Réponse du 22/04/2026
de NEVEN Cécile
Il convient tout d’abord de préciser qu’il est réducteur de vouloir considérer l’analyse des coûts et rentrées financières sous le seul aspect de l’activité, certes centrale, de faite atterrir ou décoller des avions.
En effet, les aéroports wallons s’inscrivent dans un modèle économique mixte combinant des revenus aéronautiques (redevances d’atterrissage, de décollage, parkings avions, et cetera), des revenus non aéronautiques (parkings voitures, commerces, activités immobilières, handling, et cetera.) et des subventions publiques pour missions régaliennes, couvrant notamment la sûreté, l’incendie ou les missions de service public.
Il existe donc un écosystème et un modèle économique, qui s’imposent à l’exploitant d’un aéroport afin de rencontrer tant les obligations légales ou réglementaires que les besoins opérationnels pour permettre cette activité purement aéronautique.
De plus, la définition des coûts pour ces seules activités aéronautiques est complexe à établir.

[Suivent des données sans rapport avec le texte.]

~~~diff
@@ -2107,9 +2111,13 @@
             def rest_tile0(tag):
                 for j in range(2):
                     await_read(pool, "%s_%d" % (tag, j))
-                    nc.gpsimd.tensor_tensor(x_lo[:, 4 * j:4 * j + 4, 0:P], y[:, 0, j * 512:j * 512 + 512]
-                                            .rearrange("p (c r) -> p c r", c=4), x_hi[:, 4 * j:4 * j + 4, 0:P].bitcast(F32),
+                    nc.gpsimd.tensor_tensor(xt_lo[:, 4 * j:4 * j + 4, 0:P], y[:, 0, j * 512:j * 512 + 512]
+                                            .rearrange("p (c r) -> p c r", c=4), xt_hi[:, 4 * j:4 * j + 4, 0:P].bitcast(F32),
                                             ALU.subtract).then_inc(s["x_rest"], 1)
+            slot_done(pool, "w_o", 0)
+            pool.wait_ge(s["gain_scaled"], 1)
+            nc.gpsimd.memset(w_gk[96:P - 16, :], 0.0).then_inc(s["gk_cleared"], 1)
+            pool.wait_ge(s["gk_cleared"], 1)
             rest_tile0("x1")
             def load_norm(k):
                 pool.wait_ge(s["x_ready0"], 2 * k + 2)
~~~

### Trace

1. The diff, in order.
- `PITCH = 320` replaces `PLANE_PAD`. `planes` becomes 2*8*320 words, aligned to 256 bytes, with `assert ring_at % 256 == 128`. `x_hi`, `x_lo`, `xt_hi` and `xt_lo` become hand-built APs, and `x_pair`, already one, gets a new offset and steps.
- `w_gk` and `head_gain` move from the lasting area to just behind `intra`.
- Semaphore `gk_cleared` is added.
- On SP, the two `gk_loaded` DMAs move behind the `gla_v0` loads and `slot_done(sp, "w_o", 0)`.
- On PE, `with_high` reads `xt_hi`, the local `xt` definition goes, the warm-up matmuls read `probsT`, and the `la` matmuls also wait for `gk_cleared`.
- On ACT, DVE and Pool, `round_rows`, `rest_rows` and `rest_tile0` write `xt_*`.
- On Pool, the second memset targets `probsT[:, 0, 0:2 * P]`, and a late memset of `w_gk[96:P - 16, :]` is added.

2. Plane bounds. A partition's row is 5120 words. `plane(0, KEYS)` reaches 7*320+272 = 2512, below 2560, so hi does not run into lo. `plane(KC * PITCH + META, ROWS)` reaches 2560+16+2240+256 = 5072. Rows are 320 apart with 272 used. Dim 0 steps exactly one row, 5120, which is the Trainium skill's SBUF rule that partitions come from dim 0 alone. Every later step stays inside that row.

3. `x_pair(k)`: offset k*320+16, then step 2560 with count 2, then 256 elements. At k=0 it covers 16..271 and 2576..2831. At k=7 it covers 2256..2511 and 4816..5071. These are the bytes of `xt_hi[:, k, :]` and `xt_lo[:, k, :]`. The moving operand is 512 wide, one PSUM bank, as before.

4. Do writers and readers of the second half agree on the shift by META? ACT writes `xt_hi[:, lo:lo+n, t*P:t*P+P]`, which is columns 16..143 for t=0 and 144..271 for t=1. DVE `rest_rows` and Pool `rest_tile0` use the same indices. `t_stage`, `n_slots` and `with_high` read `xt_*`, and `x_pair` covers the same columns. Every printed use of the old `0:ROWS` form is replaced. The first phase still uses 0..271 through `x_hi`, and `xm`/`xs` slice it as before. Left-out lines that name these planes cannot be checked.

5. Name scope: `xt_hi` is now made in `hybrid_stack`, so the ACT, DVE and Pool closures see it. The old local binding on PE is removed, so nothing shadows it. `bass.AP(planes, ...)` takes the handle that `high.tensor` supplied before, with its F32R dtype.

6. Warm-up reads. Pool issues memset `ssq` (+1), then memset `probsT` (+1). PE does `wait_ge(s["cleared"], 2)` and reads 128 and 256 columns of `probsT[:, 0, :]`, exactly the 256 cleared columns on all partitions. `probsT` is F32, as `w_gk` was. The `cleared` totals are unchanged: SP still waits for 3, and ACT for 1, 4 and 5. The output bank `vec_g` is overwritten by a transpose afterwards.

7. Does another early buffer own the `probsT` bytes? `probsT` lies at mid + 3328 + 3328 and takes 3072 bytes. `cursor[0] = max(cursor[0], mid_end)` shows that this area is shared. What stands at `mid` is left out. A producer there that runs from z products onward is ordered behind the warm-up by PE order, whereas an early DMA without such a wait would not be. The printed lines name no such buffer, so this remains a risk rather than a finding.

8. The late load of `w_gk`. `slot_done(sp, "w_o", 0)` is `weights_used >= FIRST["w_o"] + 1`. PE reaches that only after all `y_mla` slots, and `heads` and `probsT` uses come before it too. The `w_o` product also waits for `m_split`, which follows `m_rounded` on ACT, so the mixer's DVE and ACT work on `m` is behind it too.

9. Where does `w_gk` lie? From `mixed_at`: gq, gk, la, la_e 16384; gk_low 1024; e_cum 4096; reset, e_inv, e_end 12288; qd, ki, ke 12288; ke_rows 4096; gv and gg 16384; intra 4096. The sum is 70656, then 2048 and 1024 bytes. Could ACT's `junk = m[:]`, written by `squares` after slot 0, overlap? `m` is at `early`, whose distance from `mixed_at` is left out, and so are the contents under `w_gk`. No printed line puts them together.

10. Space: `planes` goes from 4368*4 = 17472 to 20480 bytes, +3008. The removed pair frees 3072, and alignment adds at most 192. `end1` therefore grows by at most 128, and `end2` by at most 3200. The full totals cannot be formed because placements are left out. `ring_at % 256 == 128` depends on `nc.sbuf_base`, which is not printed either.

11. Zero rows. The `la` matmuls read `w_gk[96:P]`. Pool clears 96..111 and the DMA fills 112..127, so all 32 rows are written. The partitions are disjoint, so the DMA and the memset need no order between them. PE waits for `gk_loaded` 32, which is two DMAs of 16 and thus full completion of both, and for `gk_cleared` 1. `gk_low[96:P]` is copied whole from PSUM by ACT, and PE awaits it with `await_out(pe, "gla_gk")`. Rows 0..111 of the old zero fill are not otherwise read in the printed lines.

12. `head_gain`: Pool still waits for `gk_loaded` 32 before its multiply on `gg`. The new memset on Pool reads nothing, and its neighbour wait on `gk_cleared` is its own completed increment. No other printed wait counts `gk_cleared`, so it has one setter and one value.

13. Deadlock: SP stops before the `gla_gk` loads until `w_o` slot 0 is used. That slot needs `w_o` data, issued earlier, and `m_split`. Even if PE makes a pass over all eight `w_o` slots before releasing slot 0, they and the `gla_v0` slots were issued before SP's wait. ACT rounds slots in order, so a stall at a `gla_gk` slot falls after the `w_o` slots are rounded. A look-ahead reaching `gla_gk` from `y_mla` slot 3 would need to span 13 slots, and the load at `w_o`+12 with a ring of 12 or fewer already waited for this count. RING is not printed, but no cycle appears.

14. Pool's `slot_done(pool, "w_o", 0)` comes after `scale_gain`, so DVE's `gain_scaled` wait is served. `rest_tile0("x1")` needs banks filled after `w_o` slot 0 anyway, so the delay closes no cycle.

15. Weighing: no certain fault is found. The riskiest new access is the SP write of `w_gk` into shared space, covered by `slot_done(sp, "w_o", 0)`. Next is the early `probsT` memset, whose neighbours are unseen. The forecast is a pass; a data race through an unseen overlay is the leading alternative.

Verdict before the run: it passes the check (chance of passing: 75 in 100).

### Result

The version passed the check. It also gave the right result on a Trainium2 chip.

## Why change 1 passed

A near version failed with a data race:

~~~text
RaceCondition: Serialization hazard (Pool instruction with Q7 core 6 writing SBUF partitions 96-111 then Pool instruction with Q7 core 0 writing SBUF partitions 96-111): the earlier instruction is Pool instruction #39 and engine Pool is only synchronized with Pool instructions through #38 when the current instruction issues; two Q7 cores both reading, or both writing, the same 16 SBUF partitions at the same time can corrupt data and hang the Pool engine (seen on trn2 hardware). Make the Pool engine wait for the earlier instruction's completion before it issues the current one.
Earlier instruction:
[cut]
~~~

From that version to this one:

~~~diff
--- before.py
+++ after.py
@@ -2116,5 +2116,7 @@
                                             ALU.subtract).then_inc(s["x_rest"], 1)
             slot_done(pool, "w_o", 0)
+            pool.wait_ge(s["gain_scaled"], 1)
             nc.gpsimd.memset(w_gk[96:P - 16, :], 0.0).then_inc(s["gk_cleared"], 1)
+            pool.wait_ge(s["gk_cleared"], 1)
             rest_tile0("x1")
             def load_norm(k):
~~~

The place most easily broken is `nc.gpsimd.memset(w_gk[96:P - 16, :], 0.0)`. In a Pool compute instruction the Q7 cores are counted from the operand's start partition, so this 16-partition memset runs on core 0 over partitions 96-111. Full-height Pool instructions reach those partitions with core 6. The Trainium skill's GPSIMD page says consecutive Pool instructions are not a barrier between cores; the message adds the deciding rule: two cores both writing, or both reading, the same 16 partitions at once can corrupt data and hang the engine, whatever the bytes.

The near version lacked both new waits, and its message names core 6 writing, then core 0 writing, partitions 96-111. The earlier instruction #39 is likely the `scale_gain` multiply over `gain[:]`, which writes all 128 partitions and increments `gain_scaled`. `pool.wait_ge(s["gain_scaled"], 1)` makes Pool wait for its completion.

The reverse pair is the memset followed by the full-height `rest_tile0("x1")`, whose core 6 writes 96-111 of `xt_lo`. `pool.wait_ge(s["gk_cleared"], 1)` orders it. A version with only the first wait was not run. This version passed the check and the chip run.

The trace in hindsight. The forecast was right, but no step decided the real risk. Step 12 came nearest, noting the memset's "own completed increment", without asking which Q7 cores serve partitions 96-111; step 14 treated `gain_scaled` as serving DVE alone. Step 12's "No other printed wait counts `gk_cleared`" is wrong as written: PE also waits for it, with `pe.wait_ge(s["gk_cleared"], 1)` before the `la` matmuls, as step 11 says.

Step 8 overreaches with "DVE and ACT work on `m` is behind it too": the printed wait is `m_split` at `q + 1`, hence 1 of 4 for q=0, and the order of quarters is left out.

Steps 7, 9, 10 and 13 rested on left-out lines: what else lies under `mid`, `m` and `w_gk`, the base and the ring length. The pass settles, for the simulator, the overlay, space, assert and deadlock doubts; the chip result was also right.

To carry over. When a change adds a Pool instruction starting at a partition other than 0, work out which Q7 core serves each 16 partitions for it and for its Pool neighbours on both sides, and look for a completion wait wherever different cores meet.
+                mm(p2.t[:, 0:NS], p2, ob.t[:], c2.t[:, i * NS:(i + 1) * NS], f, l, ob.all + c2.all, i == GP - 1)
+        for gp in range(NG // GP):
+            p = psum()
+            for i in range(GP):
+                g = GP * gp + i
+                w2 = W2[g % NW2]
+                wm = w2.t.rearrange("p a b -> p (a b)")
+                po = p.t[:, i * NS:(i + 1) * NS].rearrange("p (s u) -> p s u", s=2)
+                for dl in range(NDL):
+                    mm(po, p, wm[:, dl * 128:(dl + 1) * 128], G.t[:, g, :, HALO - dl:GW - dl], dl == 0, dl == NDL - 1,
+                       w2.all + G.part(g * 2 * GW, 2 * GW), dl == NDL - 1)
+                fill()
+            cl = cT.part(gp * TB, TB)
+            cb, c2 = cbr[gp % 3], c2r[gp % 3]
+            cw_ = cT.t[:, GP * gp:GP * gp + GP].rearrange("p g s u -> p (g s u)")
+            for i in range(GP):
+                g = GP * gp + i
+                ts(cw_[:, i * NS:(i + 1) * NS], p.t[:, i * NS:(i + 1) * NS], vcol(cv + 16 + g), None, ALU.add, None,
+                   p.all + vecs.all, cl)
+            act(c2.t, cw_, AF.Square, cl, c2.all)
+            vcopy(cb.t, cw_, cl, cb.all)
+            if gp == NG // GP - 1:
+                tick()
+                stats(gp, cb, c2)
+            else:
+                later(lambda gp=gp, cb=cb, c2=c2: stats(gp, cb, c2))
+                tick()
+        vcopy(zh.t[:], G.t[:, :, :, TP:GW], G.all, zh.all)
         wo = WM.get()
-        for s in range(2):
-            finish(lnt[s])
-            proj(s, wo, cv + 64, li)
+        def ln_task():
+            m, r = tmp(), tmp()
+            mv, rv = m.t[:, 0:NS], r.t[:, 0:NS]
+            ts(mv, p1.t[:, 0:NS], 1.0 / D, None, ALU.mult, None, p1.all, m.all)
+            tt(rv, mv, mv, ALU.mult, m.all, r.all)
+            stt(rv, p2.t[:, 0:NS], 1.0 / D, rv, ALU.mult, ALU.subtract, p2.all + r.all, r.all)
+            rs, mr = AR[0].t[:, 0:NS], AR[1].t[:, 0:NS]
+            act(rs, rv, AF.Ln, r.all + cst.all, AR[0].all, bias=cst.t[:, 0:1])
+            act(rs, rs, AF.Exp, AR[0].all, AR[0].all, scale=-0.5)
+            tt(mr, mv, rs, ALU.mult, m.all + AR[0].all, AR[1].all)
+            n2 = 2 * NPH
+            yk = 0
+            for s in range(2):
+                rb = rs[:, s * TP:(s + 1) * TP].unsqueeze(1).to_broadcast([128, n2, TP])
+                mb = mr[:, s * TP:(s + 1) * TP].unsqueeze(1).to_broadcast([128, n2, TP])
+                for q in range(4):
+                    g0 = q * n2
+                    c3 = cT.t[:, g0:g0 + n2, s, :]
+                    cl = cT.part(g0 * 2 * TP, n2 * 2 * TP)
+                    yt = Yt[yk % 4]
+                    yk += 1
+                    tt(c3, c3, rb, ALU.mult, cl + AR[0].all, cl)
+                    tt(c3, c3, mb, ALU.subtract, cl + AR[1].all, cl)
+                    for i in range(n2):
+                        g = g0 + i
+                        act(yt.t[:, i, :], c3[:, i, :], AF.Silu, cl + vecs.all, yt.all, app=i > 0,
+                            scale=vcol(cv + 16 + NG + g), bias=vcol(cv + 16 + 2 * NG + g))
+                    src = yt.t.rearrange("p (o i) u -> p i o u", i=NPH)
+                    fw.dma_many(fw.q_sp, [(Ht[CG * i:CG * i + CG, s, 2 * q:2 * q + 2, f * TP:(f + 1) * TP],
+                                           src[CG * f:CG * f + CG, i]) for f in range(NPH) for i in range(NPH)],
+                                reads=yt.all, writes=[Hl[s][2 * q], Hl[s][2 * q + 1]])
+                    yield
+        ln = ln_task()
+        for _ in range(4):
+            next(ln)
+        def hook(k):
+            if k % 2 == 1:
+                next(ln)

En effet, à titre d’exemple, il est impensable d’exploiter un aéroport sans tenir compte des coûts engendrés par la sûreté parce que ceux-ci ne sont pas liés directement aux activités aéronautiques, mais sans la mise en place d’un service de sûreté, l’aéroport ne pourrait être exploité.
Les redevances aéronautiques contribuent substantiellement au financement des infrastructures et services nécessaires aux opérations aériennes, mais elles ne couvrent pas, à elles seules, l’ensemble des coûts de l’activité aéronautique, dès lors que celle ci repose sur des infrastructures, des coûts de sûreté et des charges immobilières indispensables, mais non attribuables exclusivement au trafic aérien.
Le modèle économique des aéroports régionaux wallons repose donc, comme dans la majorité des aéroports européens, sur un équilibre entre ses différentes sources de revenus.